WHAT TO DO:
The entries follow. Copy every line in which "four" appears.

Dataset entries
--- START ---

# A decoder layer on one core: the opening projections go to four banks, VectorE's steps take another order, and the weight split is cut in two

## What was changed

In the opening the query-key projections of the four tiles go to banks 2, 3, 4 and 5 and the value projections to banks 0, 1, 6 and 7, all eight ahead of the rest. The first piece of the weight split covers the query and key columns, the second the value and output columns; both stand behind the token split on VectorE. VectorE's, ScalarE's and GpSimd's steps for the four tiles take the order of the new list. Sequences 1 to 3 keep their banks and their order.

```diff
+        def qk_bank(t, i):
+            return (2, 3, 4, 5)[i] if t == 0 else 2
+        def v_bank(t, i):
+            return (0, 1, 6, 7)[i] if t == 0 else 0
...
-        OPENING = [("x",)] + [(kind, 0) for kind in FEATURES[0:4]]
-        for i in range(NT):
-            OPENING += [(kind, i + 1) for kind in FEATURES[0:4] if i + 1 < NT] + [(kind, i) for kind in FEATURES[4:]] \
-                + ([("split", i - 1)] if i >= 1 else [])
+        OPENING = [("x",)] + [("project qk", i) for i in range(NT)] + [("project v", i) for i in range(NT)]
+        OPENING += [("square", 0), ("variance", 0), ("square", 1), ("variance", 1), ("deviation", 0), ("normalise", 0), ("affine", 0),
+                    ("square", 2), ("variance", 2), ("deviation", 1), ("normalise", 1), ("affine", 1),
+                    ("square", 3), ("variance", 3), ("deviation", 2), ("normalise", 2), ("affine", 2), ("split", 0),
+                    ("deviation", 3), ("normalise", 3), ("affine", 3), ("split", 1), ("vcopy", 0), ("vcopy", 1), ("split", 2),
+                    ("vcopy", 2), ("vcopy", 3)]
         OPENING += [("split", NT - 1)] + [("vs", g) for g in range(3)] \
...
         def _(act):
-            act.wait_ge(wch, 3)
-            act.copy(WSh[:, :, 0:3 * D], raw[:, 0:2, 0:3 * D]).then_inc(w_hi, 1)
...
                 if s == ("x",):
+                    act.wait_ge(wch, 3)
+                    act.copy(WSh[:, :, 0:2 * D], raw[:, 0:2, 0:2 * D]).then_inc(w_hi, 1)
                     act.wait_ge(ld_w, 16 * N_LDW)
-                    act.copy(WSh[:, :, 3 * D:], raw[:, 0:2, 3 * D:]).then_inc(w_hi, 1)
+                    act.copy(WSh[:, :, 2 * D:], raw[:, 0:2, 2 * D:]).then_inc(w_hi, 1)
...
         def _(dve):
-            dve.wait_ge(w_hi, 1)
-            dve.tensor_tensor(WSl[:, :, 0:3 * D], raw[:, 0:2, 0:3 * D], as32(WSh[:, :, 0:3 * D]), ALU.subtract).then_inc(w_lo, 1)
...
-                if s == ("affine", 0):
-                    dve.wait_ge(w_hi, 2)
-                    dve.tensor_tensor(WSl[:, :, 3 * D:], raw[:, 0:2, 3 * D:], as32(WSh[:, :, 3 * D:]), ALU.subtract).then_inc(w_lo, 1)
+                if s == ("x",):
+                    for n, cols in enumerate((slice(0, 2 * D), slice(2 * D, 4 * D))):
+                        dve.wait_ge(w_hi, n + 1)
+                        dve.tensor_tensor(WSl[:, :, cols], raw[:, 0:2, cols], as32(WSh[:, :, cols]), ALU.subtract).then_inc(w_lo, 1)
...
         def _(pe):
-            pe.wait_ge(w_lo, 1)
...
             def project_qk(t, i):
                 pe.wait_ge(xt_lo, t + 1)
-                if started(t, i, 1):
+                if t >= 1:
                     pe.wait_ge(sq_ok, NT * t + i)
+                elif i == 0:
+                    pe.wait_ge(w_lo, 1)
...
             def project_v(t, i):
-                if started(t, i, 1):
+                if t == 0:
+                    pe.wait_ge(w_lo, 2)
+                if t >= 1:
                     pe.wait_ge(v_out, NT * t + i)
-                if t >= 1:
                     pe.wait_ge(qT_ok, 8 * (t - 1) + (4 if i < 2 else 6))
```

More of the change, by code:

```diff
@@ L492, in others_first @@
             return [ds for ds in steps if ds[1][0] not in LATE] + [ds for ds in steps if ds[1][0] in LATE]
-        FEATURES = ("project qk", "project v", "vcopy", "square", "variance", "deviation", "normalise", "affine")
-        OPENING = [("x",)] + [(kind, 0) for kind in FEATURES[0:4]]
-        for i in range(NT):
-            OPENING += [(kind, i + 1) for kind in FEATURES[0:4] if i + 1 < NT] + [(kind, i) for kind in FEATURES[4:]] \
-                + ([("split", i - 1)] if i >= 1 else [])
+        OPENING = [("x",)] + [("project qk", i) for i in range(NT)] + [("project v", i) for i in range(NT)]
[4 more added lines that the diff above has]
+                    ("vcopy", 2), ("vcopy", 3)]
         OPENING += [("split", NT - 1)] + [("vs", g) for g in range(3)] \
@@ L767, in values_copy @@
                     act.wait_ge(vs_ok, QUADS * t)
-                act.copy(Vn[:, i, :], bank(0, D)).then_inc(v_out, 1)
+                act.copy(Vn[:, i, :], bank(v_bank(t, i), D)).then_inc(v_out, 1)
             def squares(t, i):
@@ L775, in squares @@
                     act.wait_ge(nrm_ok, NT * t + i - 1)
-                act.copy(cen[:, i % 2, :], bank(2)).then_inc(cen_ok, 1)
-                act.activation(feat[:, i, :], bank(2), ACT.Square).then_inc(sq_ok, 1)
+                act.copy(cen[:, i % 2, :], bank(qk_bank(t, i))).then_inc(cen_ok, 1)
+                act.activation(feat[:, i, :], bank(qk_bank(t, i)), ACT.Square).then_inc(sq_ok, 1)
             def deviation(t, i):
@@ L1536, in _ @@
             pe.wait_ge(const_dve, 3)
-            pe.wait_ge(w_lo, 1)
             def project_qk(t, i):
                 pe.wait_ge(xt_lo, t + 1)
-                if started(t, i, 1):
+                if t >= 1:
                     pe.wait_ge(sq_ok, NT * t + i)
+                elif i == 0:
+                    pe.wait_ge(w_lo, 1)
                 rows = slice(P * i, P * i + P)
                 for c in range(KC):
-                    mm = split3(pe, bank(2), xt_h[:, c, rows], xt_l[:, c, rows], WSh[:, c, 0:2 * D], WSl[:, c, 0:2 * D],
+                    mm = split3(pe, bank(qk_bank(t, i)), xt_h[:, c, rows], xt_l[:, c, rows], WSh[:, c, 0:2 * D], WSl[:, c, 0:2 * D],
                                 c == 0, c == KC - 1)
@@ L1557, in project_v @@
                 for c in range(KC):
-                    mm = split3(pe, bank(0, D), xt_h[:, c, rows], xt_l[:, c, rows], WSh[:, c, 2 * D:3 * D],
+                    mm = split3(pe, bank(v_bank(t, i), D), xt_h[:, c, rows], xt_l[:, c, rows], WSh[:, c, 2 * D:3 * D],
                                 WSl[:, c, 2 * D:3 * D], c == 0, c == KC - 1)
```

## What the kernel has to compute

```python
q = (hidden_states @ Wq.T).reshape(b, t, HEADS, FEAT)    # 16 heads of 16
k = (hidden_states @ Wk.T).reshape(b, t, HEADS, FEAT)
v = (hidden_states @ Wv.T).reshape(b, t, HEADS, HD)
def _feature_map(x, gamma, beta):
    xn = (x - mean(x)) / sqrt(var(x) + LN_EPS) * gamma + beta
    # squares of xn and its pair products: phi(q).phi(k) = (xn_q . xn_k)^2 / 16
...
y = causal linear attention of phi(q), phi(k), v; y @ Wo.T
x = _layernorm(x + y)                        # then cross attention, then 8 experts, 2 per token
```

--- END ---

ANSWER SECTION:
# A decoder layer on one core: the opening projections go to four banks, VectorE's steps take another order, and the weight split is cut in two
In the opening the query-key projections of the four tiles go to banks 2, 3, 4 and 5 and the value projections to banks 0, 1, 6 and 7, all eight ahead of the rest. The first piece of the weight split covers the query and key columns, the second the value and output columns; both stand behind the token split on VectorE. VectorE's, ScalarE's and GpSimd's steps for the four tiles take the order of the new list. Sequences 1 to 3 keep their banks and their order.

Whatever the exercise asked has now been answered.